Geronimo held back, motivated by the proximity of Mexican Tarahumaris and the perennial suspicion of soldiers, even though he knew and trusted Captain Crawford. Only after the Americans had succeeded in separating themselves from their attackers did the chiefs cautiously venture forth. They watched the scouts begin the march toward Nácori Chico on January 12. In camp that night two Chiricahua women came in to ask permission for a council. They had to deal with an unknown officer because Captain Crawford lay on the ground with a bullet in his brain. Lieutenant Maus consented to a meeting. One occurred the next day, January 13, but still the chiefs hung back. Maus told the two men to say to the chiefs that if they would come in with their families and give up their arms, he would take them to General Crook. Finally, on January 14, Geronimo and Naiche appeared. Predictably, they refused to give up their weapons or bring in their families; even Crawford could not have accomplished that. They said they wanted to meet with Crook somewhere near the border in about a month, and meanwhile they would commit no depredations. They also agreed to yield some people as guarantees of good faith. By January 15, Maus had in his camp Nana and one of his men, a wife and child of both Geronimo’s and Naiche’s, and a sister of Geronimo’s.

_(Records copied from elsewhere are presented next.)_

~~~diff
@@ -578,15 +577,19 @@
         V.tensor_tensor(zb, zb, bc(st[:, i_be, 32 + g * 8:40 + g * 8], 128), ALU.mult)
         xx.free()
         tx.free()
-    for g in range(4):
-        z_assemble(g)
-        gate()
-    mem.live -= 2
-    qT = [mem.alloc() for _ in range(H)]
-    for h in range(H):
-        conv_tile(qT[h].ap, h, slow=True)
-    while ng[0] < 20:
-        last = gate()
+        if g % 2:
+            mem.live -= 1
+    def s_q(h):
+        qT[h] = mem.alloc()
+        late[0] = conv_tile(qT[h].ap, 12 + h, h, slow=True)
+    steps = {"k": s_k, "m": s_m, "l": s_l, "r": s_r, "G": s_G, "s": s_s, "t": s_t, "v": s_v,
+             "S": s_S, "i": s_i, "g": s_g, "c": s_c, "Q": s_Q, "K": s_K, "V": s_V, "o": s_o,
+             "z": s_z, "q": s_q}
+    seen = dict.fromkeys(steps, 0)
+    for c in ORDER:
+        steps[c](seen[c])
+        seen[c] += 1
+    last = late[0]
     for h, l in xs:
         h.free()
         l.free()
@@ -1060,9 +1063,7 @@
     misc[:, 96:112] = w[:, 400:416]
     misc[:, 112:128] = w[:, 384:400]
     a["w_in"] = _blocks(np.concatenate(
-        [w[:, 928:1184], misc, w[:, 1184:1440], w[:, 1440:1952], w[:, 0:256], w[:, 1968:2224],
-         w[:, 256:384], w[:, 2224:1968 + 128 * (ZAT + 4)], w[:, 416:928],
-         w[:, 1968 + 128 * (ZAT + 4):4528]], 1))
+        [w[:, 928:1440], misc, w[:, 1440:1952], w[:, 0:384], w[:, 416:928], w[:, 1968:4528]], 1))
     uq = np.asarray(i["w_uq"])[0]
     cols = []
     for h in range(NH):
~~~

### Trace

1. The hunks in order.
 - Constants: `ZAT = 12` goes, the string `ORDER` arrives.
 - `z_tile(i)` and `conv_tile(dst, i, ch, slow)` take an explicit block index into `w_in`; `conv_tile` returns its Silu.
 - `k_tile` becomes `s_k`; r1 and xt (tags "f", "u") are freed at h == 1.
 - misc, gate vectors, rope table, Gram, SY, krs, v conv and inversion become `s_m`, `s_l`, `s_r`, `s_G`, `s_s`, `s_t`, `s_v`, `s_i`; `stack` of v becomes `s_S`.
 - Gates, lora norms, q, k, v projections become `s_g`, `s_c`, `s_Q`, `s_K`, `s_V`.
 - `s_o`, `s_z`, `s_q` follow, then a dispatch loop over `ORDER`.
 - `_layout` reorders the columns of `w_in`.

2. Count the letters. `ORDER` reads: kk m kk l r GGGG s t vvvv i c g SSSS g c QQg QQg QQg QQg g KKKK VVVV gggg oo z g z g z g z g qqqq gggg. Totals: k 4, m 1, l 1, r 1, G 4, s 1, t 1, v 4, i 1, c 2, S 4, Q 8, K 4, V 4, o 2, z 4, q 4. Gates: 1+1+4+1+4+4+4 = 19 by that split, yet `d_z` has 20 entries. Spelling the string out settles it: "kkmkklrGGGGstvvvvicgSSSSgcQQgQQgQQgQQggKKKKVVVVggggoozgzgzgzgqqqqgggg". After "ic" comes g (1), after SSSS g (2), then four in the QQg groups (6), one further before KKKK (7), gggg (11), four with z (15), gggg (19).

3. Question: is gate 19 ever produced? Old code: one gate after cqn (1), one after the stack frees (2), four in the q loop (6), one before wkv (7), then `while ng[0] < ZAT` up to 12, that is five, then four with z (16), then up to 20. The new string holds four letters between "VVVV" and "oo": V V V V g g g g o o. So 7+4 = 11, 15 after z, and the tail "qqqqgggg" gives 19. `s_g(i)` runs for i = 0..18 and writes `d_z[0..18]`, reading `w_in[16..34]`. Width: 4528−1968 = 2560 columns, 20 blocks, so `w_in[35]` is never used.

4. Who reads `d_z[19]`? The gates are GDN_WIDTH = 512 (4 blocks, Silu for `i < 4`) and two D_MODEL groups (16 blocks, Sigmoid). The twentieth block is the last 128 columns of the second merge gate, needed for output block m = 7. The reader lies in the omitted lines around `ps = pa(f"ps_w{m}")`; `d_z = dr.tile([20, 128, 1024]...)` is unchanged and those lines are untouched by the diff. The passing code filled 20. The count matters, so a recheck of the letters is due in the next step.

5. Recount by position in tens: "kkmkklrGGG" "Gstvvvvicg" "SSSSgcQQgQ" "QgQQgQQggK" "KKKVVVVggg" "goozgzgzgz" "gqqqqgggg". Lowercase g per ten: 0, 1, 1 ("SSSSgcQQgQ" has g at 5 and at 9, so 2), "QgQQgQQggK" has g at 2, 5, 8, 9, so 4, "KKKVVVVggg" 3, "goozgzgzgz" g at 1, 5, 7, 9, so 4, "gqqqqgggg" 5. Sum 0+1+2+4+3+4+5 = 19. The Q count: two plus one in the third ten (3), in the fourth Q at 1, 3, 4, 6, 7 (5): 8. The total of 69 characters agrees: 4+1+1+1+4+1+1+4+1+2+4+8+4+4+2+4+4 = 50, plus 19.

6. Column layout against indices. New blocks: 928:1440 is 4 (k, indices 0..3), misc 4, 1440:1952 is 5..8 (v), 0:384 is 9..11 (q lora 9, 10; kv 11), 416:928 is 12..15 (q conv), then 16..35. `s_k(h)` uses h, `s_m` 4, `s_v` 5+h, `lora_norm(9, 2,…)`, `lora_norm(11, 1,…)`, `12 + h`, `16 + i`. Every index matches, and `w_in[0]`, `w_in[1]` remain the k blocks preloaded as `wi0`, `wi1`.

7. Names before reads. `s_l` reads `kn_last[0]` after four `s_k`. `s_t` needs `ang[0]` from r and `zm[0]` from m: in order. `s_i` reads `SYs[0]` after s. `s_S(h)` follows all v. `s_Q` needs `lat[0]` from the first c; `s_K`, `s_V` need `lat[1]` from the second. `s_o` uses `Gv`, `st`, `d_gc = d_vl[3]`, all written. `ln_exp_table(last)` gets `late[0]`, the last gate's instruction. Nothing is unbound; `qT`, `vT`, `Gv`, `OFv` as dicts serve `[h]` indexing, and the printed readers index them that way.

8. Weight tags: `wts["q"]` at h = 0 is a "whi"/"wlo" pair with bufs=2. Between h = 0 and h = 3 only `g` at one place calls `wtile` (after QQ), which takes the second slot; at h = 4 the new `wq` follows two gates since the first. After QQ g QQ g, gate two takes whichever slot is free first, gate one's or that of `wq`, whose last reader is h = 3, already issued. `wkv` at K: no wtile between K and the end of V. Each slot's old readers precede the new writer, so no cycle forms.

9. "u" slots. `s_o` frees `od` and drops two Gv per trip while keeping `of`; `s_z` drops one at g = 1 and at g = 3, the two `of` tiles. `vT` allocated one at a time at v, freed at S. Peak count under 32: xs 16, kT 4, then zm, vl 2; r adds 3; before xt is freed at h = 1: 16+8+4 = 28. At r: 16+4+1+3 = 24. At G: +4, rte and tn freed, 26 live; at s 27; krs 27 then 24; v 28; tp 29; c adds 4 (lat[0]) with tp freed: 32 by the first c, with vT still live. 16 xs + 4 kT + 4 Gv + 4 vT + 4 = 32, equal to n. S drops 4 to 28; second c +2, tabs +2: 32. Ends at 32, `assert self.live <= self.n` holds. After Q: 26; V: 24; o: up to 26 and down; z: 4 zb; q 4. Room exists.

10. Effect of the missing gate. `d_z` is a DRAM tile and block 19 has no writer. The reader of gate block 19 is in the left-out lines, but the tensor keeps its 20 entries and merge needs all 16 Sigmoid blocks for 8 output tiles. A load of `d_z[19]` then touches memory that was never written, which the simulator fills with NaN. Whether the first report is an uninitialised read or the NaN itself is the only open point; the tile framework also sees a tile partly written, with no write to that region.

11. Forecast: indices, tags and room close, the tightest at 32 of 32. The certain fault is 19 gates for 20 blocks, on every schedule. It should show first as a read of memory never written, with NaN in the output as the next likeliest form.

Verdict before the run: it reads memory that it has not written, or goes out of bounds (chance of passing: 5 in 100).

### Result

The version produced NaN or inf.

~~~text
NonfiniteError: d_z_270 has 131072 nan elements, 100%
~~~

The Chiricahuas watched as Maus and his command crawled slowly toward Nácori Chico and the Bavispe River corridor to the north. They promptly broke their promise not to raid. They badly needed to replenish the stock and provisions lost when Crawford attacked their camp. For two months, in separate parties, all the chiefs led murderous raids on the ranches and settlements of Sonora. No communication passed between them and Lieutenant Maus, whom they expected to arrange the meeting with Crook. By the middle of March 1886, they had raided their way north toward the border, ready to meet with the general.18
Thus Geronimo and his comrades demonstrated their willingness to break agreements.